Kıldan köprü yaptırmışsın
gelsin kullar geçsin deyi
Hele biz şöyle duralım
kolaysa gel sen geç a tanrı

diye dayılanan şair olarak hatırladığım muhalif halk ozanıdır.
alanya beyinin oğludur asıl adı alaaddindir. birgün ormana geyik avına cıkar bir ceylan görür ve onu okuyla yaralar. yaralı ceylanı takip eder. bir tekkenin içine girdiğini görür. dervişlerden ceylanı kendisine vermelerini ister onlar kendilerinde ceylan falan olmadığını söylerler o sırada abdal musabelirir ve böğrüne batmış bir ok çıkarır bu seninmi diye sorar ve kaygusuz onun keramet sahibi bir kişi olduğunu anlar, abdal musaya intisab eder. (bkz: kaygusuz abdalın menkabevi hayatı)
şiir mevzusundan hazetmediğim halde, her okuduğumda parçalı bomba etksi yaratan;

Bir kaz aldım ben karıdan
Boynu da uzun borudan
Kırk abdal kanın kurutan
Kırk gün oldu kaynatırım kaynamaz

Sekizimiz odun çeker
Dokuzumuz ateş yakar
Kaz kaldırmış başın bakar
Kırk gün oldu kaynatırım kaynamaz

Kaza verdik birkaç akça
Eti kemiğinden pekçe
Ne kazan kaldı ne kepçe
Kırk gün oldu kaynatırım kaynamaz

Kaz değilmiş bu be azmış
Kırk yıl Kafdağı' nı gezmiş
Kanadın kuyruğun düzmüş
Kırk gün oldu kaynatırım kaynamaz

Kazı koyduk bir ocağa
Uçtu gitti bir bucağa
Bu ne haldir hacı ağa
Kırk gün oldu kaynatırım kaynamaz

Kazımın kanadı sarı
Kemiği etinden iri
Sağlık ile satma karı
Kırk gün oldu kaynatırım kaynamaz

Kazımın kanadı ala
Var yürü git güle güle
Başımıza kalma bela
Kırk gün oldu kaynatırım kaynamaz

Suyuna biz salduk bulgur
Bulgur Allah deyü kalgır
Be yarenler bu ne haldır
Kırk gün oldu kaynatırım kaynamaz

Kaygusuz Abdal n' idelim
Ahd ile vefa güdelim
Kaldırıp postu gidelim
Kırk gün oldu kaynatırım kaynamaz

şiirinin sahibi olup, insanı gülerken ağlatma/gülmekten ağlatma yeteneğine sahiptir.
mekanı hep dilediği yer, toprağı da bol olsun.
aynı zamanda bektaşi halk ozanlarındandır.
Tanrı'ya aşağıdaki sözleriyle başka işin mi yoktu diyebilme cesaretini göstermiştir.

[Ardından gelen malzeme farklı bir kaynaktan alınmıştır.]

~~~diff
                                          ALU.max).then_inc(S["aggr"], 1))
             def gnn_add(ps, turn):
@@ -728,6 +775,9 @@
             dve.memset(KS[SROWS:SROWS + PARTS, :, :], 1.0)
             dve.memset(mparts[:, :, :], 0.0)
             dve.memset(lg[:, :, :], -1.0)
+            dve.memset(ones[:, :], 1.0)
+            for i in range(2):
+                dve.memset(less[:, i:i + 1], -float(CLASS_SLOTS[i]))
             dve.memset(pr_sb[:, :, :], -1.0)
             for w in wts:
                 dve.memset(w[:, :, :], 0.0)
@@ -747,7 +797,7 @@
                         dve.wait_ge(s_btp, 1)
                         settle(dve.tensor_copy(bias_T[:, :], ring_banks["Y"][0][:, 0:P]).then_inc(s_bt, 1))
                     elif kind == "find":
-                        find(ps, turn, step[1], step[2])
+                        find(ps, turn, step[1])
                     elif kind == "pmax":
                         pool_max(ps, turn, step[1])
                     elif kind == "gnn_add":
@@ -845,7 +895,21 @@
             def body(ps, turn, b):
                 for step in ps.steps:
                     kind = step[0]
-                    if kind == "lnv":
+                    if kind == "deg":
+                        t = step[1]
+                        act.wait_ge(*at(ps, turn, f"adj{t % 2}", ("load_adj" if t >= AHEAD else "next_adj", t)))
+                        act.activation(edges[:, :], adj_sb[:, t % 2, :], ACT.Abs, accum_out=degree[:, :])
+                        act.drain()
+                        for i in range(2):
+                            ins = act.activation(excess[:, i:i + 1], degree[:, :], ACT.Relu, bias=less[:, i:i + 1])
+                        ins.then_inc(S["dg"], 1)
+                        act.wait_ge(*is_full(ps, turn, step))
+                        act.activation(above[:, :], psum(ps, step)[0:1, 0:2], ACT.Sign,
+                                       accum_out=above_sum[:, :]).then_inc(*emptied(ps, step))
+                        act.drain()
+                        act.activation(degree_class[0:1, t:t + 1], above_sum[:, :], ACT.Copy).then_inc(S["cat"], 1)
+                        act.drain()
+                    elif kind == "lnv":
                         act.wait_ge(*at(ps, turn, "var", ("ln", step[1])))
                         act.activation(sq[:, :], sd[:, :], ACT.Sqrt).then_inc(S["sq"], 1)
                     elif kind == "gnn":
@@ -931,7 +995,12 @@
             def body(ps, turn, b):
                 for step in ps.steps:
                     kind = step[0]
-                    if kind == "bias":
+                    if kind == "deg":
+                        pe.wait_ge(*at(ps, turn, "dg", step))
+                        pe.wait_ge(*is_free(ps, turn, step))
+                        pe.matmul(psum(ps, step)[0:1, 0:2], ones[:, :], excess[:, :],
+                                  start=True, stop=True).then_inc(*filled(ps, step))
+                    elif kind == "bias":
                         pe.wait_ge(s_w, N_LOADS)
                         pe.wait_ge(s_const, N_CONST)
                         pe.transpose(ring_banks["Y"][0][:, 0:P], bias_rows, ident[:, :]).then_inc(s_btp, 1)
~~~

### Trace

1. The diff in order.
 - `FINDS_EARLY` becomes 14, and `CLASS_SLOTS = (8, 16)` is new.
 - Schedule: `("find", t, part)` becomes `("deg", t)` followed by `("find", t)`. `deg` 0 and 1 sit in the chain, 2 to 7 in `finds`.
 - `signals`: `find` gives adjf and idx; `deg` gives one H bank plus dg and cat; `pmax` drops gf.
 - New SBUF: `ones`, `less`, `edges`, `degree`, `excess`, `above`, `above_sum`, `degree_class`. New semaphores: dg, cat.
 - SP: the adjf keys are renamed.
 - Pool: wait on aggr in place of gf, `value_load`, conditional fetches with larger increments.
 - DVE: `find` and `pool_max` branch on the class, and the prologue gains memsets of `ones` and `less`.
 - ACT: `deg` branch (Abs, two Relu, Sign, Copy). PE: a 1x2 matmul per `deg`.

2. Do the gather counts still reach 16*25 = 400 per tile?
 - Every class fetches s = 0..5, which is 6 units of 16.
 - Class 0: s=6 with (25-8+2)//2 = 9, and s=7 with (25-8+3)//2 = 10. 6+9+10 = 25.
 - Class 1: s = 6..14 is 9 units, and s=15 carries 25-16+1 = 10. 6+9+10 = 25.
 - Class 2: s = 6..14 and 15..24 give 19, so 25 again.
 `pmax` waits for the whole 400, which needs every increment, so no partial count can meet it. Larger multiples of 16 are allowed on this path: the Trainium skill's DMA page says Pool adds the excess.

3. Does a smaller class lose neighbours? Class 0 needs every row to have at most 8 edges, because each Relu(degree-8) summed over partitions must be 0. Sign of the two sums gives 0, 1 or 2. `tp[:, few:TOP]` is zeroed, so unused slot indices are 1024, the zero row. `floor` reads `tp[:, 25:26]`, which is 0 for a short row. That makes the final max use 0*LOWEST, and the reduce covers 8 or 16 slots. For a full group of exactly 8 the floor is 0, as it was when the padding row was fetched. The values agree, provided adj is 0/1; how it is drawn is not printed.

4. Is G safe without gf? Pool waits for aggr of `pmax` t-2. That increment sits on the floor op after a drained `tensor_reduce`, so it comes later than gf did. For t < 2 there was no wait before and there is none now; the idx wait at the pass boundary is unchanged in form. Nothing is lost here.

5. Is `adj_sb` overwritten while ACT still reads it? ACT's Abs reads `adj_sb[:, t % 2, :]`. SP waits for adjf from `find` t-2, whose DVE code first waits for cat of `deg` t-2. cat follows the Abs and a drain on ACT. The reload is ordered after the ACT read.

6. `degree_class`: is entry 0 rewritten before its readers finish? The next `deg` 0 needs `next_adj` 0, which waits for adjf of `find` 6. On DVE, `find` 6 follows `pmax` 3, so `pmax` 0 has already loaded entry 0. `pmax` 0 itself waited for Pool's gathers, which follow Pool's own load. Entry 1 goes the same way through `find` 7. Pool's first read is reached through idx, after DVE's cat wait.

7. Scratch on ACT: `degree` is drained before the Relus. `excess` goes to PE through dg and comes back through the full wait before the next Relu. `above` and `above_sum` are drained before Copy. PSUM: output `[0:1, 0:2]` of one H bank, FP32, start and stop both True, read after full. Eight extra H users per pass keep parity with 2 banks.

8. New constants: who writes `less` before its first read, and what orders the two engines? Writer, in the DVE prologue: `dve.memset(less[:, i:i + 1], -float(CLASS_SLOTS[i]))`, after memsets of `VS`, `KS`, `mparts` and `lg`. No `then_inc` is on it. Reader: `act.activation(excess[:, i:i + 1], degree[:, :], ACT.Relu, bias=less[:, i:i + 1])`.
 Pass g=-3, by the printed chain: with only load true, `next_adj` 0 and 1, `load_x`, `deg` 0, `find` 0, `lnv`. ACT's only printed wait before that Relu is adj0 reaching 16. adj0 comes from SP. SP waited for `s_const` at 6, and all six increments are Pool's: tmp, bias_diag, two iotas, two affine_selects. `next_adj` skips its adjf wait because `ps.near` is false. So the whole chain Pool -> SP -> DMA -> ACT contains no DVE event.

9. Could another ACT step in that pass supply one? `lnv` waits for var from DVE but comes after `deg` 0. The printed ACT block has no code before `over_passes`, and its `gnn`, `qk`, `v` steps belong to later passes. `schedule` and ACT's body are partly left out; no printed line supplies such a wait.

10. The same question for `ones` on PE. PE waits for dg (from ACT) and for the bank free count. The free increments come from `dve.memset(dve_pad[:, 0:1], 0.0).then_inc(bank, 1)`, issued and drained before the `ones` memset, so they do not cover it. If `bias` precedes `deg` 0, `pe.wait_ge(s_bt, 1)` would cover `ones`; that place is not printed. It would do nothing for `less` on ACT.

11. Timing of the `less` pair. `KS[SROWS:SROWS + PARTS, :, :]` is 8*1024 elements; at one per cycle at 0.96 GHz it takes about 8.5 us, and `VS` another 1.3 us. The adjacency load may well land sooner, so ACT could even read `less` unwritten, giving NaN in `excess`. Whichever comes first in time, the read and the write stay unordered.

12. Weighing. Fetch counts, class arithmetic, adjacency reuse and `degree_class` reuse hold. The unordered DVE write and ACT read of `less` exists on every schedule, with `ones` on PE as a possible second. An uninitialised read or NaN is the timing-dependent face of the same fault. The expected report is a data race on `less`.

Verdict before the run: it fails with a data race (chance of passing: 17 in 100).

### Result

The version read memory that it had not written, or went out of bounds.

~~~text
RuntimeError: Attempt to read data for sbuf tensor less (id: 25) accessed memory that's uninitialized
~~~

Ademi balçıktan yoğurdun yaptın,
Yapıp da neylersin, bundan sana ne?
Halk ettin insanı saldın cihana
Salıp da neylersin bundan sana ne?

Bakkal mısın teraziyi neylersin?
işin gücün yoktur gönül eylersin
Kulun günahini tartıp neylersin?
Geçiver suçundan bundan sana ne?

Katran kazanını döküver gitsin,
Mümin olan kullar didara yetsin
Emreyle yılana tamuyu yutsun
Söndür şu ateşi, bundan sana ne?

Sefil düştüm bu alemde naçarım
Kıldan köprü yaratmışsın geçerim
Şol köprüden geçemezsem uçarım
Geçir kullarını bundan sana ne?

Kaygusuz Abdal der, cennet yarattın
Cehenneme nice kulları attın
Nicesin ateş-i aşk ile yaktın
Yapıp da neylersin bundan sana ne?
14. yüzyıl tekke şairidir.
şiirlerinde hece ölçüsü ve aruzu kullanmıştır.
dili açık ve yalındır.
eserleri didaktiktir.
alevidir.
bektaşi şairidir.
yunus emre'den etkilenir.
nefesleriyle ünlüdür.
alaycı, nükteli, iğneleyici ve mizahi bir anlatımı vardır.
Asıl adı Alaaddin Gaybi'dir.
yücelerden yüce tanrı
gündüzlerden gece tanrı
ismin vardır cismin yoktur
sen benzersin hiçe tanrı.

dizelerini hatırladığım 14. yüzyıl ozanıdır.
tasavvuf erbabı olduğu konusu, yazdığı şiirler ile şüpheye mahal bırakmayacak derecede yanlış olan şairdir.
bunları diyebilen birisine ne desem günaha girmeyeceğimi bildiğimden,
gelmişine geçmişine sövmek istiyorum ama...

ama günah...
(bkz: kıldan köprü yaratmışsın gelsin kullar geçsün deyü)
15.yüzyılda yaşamış halk edebiyatının önemli şairlerindendir. Beypazarı kabaca'da türbesi bulunmaktadır.
Yücelerden yüce tanrı
Gündüzlerden gece tanrı
ismin vardır cismin yoktur
Sen benzersin hiçe tanrı

Senin kulların anılır
Atası anası ile
Senin anan baban yoktur
Benzersin bir piçe tanrı

Ali ile bir olmuşsun
bir mektepte okumuşsun
ali olmuş hafız kelam
sen okursun hece tanrı

kıldan bir köprü yapmışsın
gelsin kullar geçsin deyu
hele biz şöyle duralım
yiğit isen sen geç tanrı

Seni her yerde görürüm
için dışını bilirim
Sırrın halka faş edersem
Halin nice olur tanrı

Yücelerden yüce gördüm
erbapsın sen koca tanrı
bu allahlığı sen nerden
satın aldın kaça tanrı

yaratmışsın bağ-u cennet
kulların etsinler sohbet
cehennemi ne yarattın
be akılsız koca tanrı

unuttuk diye namazı
bizi ateşe atarsın
kul yanması abes değil
gel bas kızgın saca tanrı

Kaygusuz’um der buradan
cümle mahluku yaradan
kaldır perdeyi aradan
gezelim beraber tanrı

kaygusuz abdal

beğendiğim eserlerindendir.
Bugün Antalya elmali'nin tekke köyü olan yerde Abdal musa'nin dergahi yer almaktaydi(suan dergahin oldugu yerde abdal musa turbesi bulunmakta). Kaygusuz abdal da bu dergahtaki abdal musanin öğrencilerinden biridir.
şathiyeleriyle dikkat çeken halk ozanımızdır.
Şiirşerini okurken tövbe Estağfurullah dedirten mahlası gibi kaygısız bir halk edebiyatı şairi.